Simple mod problem

Question

It’s kind of a silly question but I can't find a simple way for finding the value of variable $d$ .

$(5*d) \mod 8 = 1$

I normally just do this recursively by saying $d=d+1$ until I get the right answer.
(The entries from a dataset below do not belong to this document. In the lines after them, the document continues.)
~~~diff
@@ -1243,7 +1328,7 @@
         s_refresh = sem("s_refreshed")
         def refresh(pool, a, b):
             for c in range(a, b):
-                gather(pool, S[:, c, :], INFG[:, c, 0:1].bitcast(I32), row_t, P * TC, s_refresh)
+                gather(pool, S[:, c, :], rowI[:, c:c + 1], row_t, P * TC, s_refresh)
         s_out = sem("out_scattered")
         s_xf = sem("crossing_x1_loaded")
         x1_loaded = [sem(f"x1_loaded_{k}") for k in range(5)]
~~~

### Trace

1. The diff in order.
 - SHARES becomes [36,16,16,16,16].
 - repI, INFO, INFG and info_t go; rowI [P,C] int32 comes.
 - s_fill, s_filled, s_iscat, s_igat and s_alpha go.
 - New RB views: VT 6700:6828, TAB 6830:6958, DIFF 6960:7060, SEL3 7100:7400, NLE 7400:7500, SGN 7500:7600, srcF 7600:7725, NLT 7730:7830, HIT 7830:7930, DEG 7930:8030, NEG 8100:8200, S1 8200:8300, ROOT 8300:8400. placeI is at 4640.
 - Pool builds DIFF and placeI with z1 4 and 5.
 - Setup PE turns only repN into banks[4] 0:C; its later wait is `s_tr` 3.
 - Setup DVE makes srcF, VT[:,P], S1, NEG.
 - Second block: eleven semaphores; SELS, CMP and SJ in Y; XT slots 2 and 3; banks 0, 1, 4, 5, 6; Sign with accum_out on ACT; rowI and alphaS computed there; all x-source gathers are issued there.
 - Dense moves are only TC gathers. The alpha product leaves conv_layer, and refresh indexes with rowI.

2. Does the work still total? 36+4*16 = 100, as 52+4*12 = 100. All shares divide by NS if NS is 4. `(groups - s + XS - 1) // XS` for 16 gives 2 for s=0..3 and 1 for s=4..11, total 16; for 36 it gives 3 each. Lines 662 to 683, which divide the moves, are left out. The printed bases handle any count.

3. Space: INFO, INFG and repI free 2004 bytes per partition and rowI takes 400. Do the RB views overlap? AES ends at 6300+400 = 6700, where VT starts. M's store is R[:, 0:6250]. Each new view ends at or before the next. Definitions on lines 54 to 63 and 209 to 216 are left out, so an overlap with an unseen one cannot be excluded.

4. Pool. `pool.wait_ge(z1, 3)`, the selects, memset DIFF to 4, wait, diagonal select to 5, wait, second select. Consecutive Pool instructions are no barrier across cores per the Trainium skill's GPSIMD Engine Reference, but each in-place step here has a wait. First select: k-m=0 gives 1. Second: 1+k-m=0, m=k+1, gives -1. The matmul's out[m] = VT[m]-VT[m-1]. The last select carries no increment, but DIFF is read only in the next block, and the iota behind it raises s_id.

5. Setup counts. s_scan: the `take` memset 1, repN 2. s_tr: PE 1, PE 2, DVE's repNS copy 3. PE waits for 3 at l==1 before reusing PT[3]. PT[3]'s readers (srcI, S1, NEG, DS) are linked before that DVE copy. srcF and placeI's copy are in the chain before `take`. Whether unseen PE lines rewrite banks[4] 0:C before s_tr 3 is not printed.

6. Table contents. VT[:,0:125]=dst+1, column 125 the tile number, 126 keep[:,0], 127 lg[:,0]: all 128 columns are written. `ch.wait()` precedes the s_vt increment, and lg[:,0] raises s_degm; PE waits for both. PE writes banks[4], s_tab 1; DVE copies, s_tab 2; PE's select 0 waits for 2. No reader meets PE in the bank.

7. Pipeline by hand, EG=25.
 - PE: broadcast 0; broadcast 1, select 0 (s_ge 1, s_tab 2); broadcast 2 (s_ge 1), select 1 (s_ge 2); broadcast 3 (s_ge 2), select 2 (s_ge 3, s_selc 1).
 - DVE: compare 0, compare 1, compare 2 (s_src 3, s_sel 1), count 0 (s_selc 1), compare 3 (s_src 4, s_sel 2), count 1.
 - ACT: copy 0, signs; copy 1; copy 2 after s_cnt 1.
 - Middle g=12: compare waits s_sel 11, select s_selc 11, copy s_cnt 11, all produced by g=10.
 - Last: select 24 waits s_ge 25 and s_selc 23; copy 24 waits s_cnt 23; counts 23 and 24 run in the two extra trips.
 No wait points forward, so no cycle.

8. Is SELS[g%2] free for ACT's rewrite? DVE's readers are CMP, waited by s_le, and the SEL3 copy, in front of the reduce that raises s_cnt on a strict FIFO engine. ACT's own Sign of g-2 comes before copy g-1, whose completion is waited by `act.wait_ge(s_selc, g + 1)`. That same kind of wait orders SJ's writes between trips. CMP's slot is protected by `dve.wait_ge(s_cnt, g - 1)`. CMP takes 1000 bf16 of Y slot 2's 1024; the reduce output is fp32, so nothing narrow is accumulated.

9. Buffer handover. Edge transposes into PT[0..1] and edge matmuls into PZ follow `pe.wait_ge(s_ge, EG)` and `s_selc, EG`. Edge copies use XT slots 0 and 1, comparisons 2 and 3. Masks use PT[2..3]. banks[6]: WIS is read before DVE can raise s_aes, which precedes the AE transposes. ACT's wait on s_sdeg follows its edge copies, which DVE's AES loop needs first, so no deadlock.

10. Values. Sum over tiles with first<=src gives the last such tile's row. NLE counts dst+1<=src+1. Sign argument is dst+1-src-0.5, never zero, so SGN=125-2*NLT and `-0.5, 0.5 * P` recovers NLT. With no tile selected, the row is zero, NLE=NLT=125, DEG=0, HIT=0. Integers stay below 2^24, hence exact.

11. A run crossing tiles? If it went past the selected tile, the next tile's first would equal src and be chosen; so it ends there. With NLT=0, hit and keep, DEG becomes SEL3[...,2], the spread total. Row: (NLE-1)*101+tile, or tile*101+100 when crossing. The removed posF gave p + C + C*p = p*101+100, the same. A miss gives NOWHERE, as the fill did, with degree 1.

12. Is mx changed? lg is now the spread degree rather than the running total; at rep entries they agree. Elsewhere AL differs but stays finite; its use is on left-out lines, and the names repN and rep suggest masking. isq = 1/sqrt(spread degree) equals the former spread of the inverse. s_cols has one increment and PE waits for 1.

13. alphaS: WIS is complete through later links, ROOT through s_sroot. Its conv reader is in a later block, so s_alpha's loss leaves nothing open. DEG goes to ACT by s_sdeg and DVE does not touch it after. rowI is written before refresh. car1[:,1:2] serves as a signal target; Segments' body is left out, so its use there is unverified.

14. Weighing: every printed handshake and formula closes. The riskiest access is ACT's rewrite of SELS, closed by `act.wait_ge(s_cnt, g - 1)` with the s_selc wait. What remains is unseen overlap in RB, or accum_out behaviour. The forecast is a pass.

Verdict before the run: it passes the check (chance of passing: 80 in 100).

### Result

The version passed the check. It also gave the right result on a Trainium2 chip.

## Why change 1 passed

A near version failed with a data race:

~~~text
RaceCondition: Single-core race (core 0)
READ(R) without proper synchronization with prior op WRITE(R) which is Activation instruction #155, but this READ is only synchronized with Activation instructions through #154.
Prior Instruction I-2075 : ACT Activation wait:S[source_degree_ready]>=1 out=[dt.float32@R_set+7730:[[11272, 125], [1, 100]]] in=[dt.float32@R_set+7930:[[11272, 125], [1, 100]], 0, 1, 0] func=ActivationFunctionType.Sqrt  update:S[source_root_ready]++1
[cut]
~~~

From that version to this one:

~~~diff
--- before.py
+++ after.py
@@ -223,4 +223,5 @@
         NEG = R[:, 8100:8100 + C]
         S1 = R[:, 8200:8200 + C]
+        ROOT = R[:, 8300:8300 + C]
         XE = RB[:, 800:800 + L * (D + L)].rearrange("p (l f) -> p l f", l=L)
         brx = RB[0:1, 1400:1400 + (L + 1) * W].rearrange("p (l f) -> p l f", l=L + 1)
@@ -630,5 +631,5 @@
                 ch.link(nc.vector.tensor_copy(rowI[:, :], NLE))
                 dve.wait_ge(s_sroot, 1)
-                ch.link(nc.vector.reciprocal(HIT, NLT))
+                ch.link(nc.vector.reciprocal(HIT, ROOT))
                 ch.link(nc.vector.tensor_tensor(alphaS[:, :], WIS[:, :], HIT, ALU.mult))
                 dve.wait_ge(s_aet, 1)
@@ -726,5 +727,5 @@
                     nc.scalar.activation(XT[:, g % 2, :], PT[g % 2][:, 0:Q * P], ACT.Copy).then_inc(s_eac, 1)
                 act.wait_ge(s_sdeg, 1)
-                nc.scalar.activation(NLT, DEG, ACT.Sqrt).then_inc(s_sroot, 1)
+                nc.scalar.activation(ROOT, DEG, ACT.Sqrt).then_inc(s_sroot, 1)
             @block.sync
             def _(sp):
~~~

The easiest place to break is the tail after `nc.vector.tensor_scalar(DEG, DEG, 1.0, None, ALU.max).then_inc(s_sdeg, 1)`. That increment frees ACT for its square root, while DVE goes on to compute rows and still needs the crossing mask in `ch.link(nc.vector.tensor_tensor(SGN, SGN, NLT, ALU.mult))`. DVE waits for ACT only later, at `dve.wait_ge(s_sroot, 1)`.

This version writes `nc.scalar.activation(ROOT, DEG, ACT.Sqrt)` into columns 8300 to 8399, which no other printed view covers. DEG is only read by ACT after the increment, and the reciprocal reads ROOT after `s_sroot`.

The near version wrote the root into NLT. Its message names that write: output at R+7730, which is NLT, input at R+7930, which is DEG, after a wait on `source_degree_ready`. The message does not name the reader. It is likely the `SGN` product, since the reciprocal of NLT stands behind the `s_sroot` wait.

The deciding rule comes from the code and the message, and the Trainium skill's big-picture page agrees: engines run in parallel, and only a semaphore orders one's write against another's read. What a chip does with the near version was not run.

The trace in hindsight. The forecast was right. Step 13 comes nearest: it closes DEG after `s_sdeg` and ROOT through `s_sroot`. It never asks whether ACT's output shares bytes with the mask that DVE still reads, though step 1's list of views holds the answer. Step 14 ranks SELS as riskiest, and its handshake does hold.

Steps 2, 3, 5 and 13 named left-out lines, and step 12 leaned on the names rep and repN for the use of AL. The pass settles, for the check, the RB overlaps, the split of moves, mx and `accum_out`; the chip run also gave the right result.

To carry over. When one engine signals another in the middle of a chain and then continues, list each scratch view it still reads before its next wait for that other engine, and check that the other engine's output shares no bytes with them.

Is there a better way of solving this?

Answer 1

5(5)-3(8)=1 and take mod 8 to get the answer 5

Answer 2

$5d=8k+1$

$d=\frac{8k+1}{5}$

Choose $k=3$ obviously, and you'd get $d=5$.

To verify,

$5\times5\ (mod\ 8)=25\ (mod\ 8)=1$

Answer 3

I guess the easiest way is by demanding that $5*d = 8*a + 1 $. Since $8*5$ is zero under $mod 8$, You only need to check the values $1,\cdots 7$.

Answer 4

To find the multiplicative inverse of $5$ modulo $8$, use the Extended Euclidean Algorithm.
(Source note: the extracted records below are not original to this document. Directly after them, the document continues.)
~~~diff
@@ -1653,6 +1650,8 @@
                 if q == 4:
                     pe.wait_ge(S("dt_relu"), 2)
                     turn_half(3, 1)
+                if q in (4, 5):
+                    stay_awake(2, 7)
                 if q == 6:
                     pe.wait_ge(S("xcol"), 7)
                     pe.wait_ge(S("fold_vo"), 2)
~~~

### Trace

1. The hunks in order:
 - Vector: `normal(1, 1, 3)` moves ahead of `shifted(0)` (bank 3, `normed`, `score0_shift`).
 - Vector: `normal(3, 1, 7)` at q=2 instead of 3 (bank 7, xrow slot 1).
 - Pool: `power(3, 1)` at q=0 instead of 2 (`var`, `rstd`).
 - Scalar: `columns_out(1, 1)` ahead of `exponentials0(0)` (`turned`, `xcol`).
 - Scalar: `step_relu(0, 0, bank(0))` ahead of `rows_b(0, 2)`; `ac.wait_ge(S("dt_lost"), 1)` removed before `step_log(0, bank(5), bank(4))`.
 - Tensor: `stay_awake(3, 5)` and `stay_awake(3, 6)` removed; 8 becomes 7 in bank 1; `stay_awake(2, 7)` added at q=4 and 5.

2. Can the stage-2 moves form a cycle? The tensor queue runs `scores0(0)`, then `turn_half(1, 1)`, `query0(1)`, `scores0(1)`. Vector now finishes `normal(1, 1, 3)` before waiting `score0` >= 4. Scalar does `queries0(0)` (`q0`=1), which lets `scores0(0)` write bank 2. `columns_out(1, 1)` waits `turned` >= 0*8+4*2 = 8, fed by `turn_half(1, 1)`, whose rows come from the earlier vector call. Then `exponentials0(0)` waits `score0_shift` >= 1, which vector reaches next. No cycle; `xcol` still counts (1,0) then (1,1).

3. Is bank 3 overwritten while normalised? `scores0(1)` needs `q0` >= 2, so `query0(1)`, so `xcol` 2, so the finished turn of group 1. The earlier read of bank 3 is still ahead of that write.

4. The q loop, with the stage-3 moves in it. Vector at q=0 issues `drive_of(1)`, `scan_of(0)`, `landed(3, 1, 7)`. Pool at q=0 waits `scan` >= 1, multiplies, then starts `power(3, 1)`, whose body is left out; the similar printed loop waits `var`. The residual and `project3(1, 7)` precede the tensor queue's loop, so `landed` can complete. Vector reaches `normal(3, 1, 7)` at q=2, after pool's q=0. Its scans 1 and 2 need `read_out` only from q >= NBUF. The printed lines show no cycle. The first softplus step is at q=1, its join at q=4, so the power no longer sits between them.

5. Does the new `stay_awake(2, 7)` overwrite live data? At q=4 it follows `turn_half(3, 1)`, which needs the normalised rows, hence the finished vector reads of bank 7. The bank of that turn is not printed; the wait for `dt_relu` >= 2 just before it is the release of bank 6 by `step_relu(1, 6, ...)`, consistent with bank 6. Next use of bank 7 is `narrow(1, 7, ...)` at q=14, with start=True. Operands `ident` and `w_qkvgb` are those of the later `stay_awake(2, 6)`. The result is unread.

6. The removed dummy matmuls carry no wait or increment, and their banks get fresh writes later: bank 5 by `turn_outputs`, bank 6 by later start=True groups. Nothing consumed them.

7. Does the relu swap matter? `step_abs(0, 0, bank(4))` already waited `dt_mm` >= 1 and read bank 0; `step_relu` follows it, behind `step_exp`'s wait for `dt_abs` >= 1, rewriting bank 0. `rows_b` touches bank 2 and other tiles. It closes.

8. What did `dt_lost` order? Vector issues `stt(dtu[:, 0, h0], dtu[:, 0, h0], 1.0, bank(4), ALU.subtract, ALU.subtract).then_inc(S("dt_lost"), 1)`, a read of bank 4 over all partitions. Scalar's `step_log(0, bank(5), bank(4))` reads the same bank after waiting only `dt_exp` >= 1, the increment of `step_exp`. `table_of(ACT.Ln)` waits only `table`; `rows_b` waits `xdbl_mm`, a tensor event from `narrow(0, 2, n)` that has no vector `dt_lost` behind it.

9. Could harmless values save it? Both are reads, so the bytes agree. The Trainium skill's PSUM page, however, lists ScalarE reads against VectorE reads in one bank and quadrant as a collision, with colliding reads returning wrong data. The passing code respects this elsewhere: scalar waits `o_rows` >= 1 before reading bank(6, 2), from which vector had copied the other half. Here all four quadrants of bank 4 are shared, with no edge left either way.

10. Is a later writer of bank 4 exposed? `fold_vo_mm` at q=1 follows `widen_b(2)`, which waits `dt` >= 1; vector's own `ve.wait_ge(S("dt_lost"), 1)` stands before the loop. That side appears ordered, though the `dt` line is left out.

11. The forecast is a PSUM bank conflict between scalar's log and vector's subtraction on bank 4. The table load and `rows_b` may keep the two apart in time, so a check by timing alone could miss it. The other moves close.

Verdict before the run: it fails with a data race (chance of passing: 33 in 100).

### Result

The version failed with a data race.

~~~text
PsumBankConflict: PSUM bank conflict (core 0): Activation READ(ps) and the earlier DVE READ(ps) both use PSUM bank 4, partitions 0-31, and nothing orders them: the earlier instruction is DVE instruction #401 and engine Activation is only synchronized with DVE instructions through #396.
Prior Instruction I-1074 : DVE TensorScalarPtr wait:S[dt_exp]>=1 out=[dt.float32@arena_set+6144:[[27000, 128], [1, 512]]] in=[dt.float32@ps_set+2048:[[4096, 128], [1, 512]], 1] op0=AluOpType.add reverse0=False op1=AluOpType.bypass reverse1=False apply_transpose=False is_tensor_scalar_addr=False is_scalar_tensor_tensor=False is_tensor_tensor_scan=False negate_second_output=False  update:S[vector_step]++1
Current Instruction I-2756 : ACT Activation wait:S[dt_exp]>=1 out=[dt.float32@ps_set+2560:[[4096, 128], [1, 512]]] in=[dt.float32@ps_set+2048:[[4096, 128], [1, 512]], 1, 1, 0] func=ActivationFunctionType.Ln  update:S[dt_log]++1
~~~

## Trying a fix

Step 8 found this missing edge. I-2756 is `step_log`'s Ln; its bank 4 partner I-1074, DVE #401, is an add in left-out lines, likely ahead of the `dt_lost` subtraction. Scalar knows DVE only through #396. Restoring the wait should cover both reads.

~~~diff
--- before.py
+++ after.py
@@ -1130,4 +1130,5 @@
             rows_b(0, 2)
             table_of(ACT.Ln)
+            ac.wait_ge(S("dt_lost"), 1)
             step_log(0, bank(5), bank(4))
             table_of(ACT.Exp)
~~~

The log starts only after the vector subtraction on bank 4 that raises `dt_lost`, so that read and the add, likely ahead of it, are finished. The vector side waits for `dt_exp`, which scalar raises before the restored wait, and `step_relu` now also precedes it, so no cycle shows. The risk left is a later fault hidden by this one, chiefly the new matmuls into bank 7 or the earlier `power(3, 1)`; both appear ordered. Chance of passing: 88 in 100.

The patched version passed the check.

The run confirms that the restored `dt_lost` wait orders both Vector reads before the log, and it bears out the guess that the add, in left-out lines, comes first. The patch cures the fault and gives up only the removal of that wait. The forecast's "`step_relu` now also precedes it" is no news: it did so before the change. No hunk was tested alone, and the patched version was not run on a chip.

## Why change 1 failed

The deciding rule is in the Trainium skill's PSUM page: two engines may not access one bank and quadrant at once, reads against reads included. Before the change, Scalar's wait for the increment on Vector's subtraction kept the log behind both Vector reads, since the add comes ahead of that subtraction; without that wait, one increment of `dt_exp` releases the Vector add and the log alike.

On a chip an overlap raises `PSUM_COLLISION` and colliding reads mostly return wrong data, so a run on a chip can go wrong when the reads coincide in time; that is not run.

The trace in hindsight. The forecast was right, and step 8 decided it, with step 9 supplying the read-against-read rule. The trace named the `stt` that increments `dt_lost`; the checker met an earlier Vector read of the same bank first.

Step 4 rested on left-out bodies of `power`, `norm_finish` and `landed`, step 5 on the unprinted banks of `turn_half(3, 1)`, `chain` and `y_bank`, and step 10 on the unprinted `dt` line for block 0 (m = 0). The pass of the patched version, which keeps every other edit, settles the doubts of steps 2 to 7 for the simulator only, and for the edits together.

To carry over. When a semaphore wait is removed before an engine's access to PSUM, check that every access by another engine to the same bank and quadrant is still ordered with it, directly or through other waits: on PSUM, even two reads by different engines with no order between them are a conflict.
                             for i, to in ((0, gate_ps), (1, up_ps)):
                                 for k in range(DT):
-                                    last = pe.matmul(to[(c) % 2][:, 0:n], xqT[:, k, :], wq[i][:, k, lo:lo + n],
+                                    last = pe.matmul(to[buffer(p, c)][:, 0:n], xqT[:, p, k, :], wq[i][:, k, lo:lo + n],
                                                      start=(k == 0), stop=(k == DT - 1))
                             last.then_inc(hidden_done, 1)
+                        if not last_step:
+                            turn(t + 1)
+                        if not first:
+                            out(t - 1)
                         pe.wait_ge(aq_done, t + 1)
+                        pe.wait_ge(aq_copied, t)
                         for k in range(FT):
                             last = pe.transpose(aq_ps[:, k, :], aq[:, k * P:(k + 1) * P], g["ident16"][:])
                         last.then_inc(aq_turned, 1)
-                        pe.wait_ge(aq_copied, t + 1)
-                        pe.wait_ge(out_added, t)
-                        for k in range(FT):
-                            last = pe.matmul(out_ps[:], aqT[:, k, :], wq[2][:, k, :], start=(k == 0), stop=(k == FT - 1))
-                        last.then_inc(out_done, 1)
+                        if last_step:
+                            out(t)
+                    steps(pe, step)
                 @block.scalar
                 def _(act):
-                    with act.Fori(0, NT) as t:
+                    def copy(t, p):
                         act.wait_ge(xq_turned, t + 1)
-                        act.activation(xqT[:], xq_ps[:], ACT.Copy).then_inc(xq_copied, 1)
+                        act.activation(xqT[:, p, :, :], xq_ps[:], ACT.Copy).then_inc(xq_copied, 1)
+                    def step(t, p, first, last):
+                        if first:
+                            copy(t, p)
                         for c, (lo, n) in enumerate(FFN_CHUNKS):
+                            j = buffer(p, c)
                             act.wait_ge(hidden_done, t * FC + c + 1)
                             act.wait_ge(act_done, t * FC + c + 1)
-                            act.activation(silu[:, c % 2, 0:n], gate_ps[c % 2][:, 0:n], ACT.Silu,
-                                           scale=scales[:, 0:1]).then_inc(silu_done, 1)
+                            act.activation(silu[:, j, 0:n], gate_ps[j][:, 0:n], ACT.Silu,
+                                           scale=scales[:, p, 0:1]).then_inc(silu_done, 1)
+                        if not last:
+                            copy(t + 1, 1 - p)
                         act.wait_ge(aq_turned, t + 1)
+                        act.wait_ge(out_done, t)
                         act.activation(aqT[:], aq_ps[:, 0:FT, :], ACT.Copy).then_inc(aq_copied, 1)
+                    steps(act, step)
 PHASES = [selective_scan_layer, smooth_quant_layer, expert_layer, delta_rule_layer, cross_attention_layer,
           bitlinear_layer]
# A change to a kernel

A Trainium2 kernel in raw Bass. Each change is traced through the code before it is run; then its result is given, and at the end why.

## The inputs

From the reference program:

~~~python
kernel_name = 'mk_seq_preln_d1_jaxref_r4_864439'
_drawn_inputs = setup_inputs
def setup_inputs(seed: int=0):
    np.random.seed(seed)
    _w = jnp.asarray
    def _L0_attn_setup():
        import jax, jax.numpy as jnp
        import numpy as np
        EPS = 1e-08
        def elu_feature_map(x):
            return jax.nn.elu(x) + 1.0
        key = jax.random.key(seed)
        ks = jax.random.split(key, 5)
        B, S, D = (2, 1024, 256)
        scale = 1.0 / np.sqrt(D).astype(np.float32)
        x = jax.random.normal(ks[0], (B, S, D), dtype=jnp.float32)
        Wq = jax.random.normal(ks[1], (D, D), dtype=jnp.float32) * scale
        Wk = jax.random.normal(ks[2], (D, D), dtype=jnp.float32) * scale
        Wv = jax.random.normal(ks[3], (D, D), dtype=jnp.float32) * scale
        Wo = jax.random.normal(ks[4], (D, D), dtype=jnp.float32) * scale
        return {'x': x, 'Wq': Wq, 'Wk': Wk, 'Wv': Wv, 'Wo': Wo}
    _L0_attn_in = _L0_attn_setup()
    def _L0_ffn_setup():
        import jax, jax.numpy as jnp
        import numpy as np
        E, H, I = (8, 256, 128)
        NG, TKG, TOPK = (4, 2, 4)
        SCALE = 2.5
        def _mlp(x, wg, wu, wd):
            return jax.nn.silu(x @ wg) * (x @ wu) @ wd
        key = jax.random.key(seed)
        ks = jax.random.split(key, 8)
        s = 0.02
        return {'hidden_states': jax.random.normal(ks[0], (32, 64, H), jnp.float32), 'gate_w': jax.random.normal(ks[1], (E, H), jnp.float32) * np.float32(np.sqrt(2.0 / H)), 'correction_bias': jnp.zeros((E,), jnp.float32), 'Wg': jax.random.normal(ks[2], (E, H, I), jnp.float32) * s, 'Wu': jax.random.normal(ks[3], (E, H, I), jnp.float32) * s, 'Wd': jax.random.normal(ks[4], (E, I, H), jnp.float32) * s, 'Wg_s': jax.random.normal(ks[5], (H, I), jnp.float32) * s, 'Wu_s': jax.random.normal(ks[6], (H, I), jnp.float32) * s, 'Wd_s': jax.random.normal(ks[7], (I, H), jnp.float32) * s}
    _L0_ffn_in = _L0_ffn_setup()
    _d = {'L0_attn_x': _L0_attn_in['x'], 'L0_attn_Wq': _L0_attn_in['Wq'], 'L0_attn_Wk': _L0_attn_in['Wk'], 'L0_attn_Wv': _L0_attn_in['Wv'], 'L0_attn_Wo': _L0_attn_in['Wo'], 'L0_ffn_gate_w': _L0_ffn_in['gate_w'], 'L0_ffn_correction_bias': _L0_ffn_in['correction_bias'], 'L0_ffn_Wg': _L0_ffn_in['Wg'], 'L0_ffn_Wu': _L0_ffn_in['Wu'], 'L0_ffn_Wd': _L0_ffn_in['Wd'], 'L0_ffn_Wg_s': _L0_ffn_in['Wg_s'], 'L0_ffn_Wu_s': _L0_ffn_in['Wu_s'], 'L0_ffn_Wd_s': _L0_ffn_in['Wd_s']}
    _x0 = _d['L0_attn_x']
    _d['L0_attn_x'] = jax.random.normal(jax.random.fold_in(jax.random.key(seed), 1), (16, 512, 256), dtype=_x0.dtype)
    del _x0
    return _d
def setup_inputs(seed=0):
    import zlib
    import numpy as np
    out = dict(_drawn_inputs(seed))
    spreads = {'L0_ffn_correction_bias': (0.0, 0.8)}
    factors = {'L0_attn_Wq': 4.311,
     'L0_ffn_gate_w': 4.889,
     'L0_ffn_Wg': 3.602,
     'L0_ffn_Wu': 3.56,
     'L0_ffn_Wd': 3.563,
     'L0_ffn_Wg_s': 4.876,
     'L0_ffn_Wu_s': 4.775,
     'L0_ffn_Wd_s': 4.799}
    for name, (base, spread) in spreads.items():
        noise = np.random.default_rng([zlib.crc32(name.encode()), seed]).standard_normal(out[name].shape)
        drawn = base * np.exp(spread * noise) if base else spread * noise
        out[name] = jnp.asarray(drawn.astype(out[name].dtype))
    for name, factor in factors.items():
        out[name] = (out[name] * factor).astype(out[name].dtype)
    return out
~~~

First, solve for the greatest common divisor of $5$ and $8$, which is $1$ since they are relatively prime. \begin{align*} 8 & = 1 \cdot 5 + 3\\ 5 & = 1 \cdot 3 + 2\\ 3 & = 1 \cdot 2 + 1\\ 2 & = 2 \cdot 1 \end{align*} Now, work backwards to solve for $1$ as a linear combination of $5$ and $8$. \begin{align*} 1 & = 3 - 2\\ & = 3 - (5 - 3)\\ & = 2 \cdot 3 - 5\\ & = 2 \cdot (8 - 5) - 5\\ & = 2 \cdot 8 - 3 \cdot 5 \end{align*} Since $2 \cdot 8 - 3 \cdot 5 = 1$, $-3 \cdot 5 = 1 + 2 \cdot 8$, so $$-3 \cdot 5 \equiv 1 \pmod{8}$$ Hence, $-3$ is in the residue class of the multiplicative inverse of $5$ modulo $8$. To express the multiplicative inverse as one of the residues $\{0, 1, 2, 3, 4, 5, 6, 7\}$, we add $8$ to $-3$ to obtain $5$. Thus, $5$ is the multiplicative inverse of $5 \pmod{8}$.

Check: $5 \cdot 5 \equiv 25 \equiv 1 + 3 \cdot 8 \equiv 1 \pmod{8}$.